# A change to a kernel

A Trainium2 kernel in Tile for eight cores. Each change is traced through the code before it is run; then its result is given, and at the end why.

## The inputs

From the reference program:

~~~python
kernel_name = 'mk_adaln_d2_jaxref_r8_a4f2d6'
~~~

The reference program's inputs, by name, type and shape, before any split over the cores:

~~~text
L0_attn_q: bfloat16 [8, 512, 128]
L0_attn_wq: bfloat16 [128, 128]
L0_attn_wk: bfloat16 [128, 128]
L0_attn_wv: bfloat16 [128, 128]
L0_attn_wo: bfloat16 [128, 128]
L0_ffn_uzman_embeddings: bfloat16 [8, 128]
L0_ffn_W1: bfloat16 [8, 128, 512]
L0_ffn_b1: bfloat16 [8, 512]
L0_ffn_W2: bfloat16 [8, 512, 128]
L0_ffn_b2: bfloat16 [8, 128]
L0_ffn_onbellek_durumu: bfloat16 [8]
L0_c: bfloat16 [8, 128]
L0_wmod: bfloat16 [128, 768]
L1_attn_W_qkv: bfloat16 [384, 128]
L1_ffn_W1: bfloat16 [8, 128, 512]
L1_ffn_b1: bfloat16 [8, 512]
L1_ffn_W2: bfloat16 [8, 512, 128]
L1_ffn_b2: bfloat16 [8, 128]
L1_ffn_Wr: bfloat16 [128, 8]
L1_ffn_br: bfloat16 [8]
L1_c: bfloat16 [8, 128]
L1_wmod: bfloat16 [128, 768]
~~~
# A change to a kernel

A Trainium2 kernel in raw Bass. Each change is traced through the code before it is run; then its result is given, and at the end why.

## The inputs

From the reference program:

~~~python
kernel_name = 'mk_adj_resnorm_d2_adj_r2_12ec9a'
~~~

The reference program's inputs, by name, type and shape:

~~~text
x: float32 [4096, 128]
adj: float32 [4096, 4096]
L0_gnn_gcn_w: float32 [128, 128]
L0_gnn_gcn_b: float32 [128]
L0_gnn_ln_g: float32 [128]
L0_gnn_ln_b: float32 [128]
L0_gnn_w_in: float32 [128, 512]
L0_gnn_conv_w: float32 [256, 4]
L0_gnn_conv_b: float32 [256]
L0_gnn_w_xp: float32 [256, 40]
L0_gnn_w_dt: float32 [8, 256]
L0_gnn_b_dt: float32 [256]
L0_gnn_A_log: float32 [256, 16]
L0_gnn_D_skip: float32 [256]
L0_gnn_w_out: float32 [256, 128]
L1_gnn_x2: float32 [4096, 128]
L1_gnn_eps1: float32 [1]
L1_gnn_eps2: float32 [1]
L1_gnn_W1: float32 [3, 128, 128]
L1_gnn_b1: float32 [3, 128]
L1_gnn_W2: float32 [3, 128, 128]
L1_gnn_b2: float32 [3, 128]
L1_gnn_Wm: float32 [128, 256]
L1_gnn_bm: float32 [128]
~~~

+ + +

• [What the task asks]:
Copy the records above, keeping each line identical.

• [Answer for this exercise]:
# A change to a kernel

A Trainium2 kernel in Tile for eight cores. Each change is traced through the code before it is run; then its result is given, and at the end why.

## The inputs

From the reference program:

~~~python
kernel_name = 'mk_adaln_d2_jaxref_r8_a4f2d6'
~~~

The reference program's inputs, by name, type and shape, before any split over the cores:

~~~text
L0_attn_q: bfloat16 [8, 512, 128]
L0_attn_wq: bfloat16 [128, 128]
L0_attn_wk: bfloat16 [128, 128]
L0_attn_wv: bfloat16 [128, 128]
L0_attn_wo: bfloat16 [128, 128]
L0_ffn_uzman_embeddings: bfloat16 [8, 128]
L0_ffn_W1: bfloat16 [8, 128, 512]
L0_ffn_b1: bfloat16 [8, 512]
L0_ffn_W2: bfloat16 [8, 512, 128]
L0_ffn_b2: bfloat16 [8, 128]
L0_ffn_onbellek_durumu: bfloat16 [8]
L0_c: bfloat16 [8, 128]
L0_wmod: bfloat16 [128, 768]
L1_attn_W_qkv: bfloat16 [384, 128]
L1_ffn_W1: bfloat16 [8, 128, 512]
L1_ffn_b1: bfloat16 [8, 512]
L1_ffn_W2: bfloat16 [8, 512, 128]
L1_ffn_b2: bfloat16 [8, 128]
L1_ffn_Wr: bfloat16 [128, 8]
L1_ffn_br: bfloat16 [8]
L1_c: bfloat16 [8, 128]
L1_wmod: bfloat16 [128, 768]
~~~
# A change to a kernel

A Trainium2 kernel in raw Bass. Each change is traced through the code before it is run; then its result is given, and at the end why.

## The inputs

From the reference program:

~~~python
kernel_name = 'mk_adj_resnorm_d2_adj_r2_12ec9a'
~~~

The reference program's inputs, by name, type and shape:

~~~text
x: float32 [4096, 128]
adj: float32 [4096, 4096]
L0_gnn_gcn_w: float32 [128, 128]
L0_gnn_gcn_b: float32 [128]
L0_gnn_ln_g: float32 [128]
L0_gnn_ln_b: float32 [128]
L0_gnn_w_in: float32 [128, 512]
L0_gnn_conv_w: float32 [256, 4]
L0_gnn_conv_b: float32 [256]
L0_gnn_w_xp: float32 [256, 40]
L0_gnn_w_dt: float32 [8, 256]
L0_gnn_b_dt: float32 [256]
L0_gnn_A_log: float32 [256, 16]
L0_gnn_D_skip: float32 [256]
L0_gnn_w_out: float32 [256, 128]
L1_gnn_x2: float32 [4096, 128]
L1_gnn_eps1: float32 [1]
L1_gnn_eps2: float32 [1]
L1_gnn_W1: float32 [3, 128, 128]
L1_gnn_b1: float32 [3, 128]
L1_gnn_W2: float32 [3, 128, 128]
L1_gnn_b2: float32 [3, 128]
L1_gnn_Wm: float32 [128, 256]
L1_gnn_bm: float32 [128]
~~~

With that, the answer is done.